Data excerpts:

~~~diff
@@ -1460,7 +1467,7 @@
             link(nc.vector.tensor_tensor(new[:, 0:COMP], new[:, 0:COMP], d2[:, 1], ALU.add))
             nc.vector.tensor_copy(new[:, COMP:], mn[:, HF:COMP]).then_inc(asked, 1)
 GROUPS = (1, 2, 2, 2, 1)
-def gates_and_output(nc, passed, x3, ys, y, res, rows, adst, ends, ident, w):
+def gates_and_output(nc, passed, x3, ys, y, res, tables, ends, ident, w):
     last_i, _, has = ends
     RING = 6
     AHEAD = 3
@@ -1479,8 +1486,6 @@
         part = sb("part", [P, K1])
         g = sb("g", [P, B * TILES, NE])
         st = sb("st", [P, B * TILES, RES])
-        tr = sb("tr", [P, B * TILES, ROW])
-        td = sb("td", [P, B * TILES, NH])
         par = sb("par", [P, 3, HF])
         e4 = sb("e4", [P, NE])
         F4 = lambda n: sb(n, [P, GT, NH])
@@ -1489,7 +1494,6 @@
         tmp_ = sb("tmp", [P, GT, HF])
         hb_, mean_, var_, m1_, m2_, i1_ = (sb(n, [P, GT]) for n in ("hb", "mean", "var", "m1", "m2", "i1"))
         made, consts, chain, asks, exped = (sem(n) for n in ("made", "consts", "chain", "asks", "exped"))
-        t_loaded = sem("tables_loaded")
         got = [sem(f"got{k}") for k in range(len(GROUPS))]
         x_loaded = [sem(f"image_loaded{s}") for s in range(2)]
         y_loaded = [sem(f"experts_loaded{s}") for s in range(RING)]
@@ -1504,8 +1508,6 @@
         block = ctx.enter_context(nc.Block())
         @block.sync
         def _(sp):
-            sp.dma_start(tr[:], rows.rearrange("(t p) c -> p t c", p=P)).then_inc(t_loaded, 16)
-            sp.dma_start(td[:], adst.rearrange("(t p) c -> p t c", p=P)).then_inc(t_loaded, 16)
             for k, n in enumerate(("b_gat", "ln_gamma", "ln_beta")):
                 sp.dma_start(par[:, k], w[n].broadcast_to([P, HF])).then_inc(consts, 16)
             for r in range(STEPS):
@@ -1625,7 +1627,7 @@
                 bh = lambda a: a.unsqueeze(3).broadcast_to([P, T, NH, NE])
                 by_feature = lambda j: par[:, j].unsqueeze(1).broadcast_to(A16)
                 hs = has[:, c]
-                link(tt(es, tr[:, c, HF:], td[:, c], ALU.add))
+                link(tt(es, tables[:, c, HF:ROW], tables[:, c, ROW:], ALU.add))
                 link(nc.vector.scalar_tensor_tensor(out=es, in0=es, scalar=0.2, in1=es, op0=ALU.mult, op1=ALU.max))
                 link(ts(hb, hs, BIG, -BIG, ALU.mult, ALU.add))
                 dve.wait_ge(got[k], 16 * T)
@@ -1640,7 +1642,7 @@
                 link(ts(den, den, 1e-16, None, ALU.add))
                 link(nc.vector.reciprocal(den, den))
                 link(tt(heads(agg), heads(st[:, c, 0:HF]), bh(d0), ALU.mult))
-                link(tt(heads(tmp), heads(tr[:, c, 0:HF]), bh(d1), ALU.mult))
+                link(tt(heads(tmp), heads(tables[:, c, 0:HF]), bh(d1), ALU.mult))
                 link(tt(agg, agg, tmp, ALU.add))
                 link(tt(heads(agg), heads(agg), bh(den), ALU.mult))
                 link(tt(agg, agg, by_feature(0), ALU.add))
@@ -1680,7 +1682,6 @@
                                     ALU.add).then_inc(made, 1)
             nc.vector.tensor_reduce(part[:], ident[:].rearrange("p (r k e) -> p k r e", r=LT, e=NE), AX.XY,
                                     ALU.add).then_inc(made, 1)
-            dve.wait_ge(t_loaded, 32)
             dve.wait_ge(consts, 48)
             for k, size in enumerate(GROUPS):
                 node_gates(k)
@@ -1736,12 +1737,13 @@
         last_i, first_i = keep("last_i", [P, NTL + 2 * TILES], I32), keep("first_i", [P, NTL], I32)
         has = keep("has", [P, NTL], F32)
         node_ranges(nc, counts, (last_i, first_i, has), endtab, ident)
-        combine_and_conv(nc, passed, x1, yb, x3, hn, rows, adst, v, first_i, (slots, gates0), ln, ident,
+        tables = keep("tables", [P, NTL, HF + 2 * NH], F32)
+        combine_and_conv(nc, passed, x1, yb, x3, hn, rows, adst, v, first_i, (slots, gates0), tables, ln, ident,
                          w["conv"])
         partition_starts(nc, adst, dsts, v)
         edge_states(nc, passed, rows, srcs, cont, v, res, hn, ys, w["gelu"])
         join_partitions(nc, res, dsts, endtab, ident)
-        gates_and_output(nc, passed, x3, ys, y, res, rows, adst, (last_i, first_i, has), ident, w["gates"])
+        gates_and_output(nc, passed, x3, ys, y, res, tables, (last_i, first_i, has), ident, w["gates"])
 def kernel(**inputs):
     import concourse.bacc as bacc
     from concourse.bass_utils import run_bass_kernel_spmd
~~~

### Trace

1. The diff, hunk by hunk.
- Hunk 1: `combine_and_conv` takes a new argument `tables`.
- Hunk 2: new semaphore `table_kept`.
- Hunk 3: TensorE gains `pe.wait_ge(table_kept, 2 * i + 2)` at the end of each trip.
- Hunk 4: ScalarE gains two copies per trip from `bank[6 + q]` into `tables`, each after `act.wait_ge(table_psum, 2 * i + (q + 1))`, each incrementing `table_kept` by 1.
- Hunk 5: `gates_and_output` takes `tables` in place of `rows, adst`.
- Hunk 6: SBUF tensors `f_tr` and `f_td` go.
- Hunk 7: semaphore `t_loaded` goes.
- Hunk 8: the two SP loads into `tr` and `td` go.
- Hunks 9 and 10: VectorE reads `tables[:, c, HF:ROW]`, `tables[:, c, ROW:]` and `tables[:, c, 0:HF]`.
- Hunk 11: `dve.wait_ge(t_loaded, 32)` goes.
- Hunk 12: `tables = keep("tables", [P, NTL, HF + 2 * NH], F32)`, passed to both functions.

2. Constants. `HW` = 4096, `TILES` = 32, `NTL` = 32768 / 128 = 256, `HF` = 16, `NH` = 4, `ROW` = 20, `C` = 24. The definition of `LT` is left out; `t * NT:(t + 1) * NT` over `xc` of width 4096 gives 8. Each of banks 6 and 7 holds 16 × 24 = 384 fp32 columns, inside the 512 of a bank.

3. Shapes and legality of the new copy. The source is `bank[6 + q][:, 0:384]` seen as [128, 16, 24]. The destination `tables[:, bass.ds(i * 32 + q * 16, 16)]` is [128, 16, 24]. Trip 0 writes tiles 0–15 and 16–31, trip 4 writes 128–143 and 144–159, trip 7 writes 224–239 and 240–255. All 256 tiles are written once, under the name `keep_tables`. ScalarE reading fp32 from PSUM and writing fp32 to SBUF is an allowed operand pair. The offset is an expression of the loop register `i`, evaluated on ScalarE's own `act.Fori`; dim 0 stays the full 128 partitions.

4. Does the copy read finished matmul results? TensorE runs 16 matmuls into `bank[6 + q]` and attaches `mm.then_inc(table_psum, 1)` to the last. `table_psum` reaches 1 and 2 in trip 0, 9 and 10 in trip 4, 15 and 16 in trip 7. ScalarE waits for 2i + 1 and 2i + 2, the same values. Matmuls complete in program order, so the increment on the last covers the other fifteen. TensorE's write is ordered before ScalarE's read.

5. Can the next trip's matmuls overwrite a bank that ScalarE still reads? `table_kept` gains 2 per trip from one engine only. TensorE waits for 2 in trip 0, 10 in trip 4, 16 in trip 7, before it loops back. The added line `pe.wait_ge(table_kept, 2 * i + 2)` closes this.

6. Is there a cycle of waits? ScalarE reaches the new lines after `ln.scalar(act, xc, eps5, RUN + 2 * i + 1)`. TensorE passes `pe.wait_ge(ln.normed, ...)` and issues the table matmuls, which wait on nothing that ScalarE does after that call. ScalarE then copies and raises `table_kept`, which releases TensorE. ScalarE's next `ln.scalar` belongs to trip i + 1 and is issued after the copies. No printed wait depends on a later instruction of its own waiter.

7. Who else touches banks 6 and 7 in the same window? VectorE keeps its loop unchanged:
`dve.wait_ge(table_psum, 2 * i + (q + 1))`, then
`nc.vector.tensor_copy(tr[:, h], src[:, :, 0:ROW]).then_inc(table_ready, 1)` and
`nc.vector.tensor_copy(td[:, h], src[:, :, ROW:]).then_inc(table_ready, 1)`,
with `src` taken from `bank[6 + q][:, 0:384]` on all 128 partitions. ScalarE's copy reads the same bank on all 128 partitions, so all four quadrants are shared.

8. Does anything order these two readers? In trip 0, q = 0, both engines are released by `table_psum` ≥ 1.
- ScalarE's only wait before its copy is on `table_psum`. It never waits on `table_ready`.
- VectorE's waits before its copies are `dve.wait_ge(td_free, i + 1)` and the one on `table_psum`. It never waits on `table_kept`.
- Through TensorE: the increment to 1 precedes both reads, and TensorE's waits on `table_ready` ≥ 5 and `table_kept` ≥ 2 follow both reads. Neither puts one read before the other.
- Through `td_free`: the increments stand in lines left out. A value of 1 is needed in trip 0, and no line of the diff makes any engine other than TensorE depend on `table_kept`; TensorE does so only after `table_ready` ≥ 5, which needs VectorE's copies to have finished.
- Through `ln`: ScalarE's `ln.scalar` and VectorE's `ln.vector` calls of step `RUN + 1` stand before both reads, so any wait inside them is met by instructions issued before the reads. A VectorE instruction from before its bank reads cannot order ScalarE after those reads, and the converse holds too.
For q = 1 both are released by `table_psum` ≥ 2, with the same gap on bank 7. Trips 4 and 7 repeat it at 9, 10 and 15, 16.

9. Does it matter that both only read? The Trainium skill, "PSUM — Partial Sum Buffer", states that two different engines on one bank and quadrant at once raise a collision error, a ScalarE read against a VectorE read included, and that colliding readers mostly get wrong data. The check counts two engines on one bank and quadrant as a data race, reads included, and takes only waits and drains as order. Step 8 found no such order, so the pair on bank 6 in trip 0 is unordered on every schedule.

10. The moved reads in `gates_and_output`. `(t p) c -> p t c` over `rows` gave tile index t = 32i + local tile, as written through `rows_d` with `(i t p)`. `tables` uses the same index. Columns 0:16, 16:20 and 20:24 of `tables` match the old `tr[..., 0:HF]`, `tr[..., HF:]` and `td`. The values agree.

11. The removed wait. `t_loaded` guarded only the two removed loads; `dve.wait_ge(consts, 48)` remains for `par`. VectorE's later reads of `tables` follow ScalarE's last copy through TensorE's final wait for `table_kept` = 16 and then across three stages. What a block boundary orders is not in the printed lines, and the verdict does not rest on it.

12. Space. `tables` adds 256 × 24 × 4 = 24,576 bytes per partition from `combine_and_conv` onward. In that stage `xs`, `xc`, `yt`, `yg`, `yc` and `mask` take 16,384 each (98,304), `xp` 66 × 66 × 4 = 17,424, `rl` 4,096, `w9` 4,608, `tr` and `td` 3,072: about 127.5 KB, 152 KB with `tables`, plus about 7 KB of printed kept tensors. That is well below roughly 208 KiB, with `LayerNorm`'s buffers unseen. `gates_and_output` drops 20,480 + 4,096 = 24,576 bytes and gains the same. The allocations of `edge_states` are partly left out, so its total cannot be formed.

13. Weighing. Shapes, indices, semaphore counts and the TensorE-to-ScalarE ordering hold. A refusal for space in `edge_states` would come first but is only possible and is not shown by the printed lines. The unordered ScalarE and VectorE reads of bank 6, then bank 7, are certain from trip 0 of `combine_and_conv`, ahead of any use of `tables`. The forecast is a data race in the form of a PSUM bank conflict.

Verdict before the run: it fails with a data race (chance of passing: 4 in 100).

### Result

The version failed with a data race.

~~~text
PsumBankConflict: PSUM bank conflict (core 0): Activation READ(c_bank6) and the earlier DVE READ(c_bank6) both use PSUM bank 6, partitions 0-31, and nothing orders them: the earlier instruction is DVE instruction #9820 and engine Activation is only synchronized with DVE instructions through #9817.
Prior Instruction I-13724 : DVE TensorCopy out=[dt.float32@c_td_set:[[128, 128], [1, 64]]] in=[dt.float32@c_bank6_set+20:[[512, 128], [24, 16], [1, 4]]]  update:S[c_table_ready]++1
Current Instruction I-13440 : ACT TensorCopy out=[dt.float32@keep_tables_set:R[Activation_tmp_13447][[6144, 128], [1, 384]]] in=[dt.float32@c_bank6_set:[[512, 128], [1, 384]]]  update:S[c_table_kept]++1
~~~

§ Problem to work on
Please give an exact copy of the lines above, beginning with the line containing "- Hunk 6: SBUF" and running through the line containing "3. Shapes and", and of no other lines.

§ Output for this task
- Hunk 6: SBUF tensors `f_tr` and `f_td` go.
- Hunk 7: semaphore `t_loaded` goes.
- Hunk 8: the two SP loads into `tr` and `td` go.
- Hunks 9 and 10: VectorE reads `tables[:, c, HF:ROW]`, `tables[:, c, ROW:]` and `tables[:, c, 0:HF]`.
- Hunk 11: `dve.wait_ge(t_loaded, 32)` goes.
- Hunk 12: `tables = keep("tables", [P, NTL, HF + 2 * NH], F32)`, passed to both functions.

2. Constants. `HW` = 4096, `TILES` = 32, `NTL` = 32768 / 128 = 256, `HF` = 16, `NH` = 4, `ROW` = 20, `C` = 24. The definition of `LT` is left out; `t * NT:(t + 1) * NT` over `xc` of width 4096 gives 8. Each of banks 6 and 7 holds 16 × 24 = 384 fp32 columns, inside the 512 of a bank.

3. Shapes and legality of the new copy. The source is `bank[6 + q][:, 0:384]` seen as [128, 16, 24]. The destination `tables[:, bass.ds(i * 32 + q * 16, 16)]` is [128, 16, 24]. Trip 0 writes tiles 0–15 and 16–31, trip 4 writes 128–143 and 144–159, trip 7 writes 224–239 and 240–255. All 256 tiles are written once, under the name `keep_tables`. ScalarE reading fp32 from PSUM and writing fp32 to SBUF is an allowed operand pair. The offset is an expression of the loop register `i`, evaluated on ScalarE's own `act.Fori`; dim 0 stays the full 128 partitions.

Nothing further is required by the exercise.